Democrats are planning to raise taxes on higher-earning Americans while increasing enforcement on tax cheats. The party is also attempting to negotiate prescription drug prices and put those savings toward the program, a policy major pharmaceutical companies strongly oppose.

Some budget experts, however, are skeptical that the government can raise enough cash from tax hikes on the wealthy to pay for the budget.

So all of this is going to be in the Democratic budget plan?

Probably not, because without Republican support, Democrats will need all 50 votes they control in the Senate to vote for it. And some moderate Democrats say $3.5 trillion is way too much money.

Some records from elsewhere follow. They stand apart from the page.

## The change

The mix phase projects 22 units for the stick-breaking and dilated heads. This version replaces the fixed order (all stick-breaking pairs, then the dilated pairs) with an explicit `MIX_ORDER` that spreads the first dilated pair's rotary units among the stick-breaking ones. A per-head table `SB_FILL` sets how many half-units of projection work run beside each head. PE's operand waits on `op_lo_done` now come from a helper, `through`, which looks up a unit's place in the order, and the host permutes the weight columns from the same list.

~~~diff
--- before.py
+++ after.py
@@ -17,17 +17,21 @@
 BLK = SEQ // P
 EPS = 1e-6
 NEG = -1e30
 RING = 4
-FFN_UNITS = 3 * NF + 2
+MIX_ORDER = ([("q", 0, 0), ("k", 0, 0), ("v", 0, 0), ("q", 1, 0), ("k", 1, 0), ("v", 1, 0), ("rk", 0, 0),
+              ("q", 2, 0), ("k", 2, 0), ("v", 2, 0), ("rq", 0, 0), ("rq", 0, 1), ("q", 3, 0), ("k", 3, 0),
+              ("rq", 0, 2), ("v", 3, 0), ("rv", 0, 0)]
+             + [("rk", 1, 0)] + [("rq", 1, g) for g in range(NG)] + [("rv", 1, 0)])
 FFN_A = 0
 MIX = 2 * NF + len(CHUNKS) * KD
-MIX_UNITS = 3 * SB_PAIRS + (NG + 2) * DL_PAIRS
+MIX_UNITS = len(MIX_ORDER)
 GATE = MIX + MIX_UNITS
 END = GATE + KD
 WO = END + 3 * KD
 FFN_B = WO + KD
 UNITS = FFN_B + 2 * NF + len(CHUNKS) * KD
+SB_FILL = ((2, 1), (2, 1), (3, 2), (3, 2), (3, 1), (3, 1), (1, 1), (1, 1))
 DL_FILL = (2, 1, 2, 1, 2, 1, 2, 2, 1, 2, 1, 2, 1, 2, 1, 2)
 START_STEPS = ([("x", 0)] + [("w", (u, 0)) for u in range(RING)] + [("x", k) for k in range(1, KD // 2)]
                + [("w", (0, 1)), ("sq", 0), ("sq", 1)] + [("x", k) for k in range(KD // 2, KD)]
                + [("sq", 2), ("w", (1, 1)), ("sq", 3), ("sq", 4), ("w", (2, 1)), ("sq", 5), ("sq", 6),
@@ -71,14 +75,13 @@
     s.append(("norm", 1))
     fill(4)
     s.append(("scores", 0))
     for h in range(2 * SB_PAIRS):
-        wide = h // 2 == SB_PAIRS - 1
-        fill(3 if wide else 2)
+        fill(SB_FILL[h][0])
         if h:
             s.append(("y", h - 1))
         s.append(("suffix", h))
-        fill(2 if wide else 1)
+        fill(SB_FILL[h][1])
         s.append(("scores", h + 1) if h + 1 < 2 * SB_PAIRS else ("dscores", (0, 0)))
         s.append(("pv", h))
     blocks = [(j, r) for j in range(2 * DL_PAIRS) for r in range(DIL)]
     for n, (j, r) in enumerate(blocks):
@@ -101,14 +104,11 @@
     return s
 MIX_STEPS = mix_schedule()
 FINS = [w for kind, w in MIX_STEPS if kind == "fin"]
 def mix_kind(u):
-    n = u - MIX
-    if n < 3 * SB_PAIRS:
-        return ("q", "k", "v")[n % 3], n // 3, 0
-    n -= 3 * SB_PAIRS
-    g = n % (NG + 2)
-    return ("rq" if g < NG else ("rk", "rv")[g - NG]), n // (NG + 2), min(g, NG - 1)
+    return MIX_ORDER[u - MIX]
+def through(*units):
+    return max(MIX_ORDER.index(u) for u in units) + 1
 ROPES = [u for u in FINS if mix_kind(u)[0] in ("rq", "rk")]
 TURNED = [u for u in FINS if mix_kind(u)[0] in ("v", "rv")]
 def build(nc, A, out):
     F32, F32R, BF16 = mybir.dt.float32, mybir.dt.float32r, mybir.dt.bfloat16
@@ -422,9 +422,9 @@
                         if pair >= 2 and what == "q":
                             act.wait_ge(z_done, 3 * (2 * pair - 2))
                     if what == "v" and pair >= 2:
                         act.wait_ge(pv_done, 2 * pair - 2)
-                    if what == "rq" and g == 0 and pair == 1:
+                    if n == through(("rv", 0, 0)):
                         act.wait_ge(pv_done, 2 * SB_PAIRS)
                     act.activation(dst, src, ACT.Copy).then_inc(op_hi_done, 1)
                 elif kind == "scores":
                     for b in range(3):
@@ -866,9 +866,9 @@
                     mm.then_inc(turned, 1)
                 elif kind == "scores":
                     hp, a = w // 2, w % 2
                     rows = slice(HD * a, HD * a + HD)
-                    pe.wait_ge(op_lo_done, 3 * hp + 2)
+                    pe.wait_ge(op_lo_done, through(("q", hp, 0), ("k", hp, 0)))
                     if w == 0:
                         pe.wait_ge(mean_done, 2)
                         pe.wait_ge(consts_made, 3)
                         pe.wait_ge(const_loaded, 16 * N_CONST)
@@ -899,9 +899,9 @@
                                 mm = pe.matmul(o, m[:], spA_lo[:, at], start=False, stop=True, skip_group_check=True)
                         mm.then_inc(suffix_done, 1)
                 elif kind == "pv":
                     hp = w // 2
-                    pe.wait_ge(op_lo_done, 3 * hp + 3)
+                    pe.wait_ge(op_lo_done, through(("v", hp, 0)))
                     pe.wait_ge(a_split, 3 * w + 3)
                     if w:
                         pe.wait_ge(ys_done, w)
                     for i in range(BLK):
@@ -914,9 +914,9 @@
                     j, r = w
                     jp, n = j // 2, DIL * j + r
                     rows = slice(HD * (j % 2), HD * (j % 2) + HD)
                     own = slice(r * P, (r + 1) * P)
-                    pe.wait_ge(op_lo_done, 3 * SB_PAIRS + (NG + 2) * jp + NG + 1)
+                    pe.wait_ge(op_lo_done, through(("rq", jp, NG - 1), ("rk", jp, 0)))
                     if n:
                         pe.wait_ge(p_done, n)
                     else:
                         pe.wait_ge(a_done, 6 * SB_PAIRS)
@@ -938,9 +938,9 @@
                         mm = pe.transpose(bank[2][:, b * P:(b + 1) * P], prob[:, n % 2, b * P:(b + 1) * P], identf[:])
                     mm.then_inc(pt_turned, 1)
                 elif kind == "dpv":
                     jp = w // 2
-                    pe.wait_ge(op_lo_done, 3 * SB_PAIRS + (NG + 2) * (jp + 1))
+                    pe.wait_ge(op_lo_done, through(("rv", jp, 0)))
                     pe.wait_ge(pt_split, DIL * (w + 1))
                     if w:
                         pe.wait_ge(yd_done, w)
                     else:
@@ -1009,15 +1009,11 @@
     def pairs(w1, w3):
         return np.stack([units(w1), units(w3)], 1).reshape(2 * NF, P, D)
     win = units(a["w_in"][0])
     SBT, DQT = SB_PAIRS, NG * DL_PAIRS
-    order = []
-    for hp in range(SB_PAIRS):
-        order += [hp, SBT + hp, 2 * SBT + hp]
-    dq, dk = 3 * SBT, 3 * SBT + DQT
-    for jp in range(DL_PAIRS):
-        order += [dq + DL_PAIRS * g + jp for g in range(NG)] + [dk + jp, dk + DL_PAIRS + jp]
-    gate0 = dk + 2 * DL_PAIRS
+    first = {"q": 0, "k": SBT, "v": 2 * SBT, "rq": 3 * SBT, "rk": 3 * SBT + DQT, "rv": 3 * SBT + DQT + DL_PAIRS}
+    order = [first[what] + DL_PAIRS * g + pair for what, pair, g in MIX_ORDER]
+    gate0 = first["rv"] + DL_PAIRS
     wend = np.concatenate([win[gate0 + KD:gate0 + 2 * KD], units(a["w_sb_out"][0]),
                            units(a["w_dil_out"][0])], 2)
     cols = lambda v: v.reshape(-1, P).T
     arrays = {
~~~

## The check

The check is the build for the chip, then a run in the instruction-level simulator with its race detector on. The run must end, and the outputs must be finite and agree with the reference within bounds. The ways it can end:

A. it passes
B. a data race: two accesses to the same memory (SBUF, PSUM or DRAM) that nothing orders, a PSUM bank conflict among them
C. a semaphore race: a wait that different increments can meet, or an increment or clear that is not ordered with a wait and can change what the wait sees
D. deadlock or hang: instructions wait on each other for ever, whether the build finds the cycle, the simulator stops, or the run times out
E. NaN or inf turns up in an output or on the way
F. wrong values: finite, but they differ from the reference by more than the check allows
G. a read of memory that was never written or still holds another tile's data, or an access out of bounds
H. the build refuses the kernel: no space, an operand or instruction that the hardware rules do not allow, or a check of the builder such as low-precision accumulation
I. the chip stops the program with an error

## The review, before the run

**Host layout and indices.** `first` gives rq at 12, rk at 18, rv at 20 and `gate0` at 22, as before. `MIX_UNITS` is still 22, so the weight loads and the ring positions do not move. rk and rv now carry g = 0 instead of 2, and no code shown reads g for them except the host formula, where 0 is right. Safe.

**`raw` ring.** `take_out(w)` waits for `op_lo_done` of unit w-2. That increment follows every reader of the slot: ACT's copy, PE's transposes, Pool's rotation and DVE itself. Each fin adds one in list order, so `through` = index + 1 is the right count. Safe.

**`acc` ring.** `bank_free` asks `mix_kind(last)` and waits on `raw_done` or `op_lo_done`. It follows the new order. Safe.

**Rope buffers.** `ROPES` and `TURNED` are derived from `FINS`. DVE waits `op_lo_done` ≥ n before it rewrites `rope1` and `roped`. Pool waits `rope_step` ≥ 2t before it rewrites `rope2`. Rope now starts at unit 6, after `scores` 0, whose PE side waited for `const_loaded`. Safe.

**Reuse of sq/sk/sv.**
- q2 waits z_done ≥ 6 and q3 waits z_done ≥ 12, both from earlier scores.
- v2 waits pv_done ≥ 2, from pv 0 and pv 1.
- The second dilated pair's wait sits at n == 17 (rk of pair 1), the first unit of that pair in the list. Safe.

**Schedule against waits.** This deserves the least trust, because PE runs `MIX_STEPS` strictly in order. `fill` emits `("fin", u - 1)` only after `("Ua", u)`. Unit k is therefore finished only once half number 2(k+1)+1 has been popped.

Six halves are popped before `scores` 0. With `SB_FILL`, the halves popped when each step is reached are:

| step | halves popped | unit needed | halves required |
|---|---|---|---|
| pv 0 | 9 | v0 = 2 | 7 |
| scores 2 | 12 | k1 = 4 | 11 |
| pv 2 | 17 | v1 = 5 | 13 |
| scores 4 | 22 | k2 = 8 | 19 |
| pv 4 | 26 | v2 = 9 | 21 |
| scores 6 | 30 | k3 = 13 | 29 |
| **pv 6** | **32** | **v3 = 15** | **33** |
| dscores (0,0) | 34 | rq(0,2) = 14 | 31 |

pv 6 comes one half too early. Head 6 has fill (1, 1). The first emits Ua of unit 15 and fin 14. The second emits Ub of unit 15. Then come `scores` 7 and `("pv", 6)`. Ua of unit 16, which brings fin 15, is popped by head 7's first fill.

The most vocal members of that group, Sens. Joe Manchin of West Virginia and Kyrsten Sinema of Arizona, have said they will not support a bill that large, although it remains unclear which programs they want to keep and which they would cut. Manchin has called for pushing negotiations on the budget deal to 2022, an idea opposed by most of his Democratic colleagues.

Joe Manchin and Mark Warner
Sens. Joe Manchin and Mark Warner speak to members of the media on Thursday. (Sarah Silbiger/Bloomberg via Getty Images)

Resistance to the budget’s size among moderate Democrats has imperiled the bipartisan deal as well, since many left-leaning Democrats found that deal lacking and said they would only support it if the more robust budget proposal passed as well. The House Progressive Caucus has said that dozens of its members are set to vote against the bill if no budget agreement is passed, a maneuver supported in a Wednesday announcement by 11 Democratic senators who voted for the infrastructure deal.

Are Republicans supporting any of this?

Nineteen GOP senators — including Minority Leader Mitch McConnell — voted in favor of the infrastructure deal last month, although that could be part of a strategy to tank the more ambitious parts of the Biden agenda. The infrastructure bill isn’t expected to receive much GOP support in the House, where Republican leaders are urging their colleagues to vote against it, although it could receive a few dozen votes.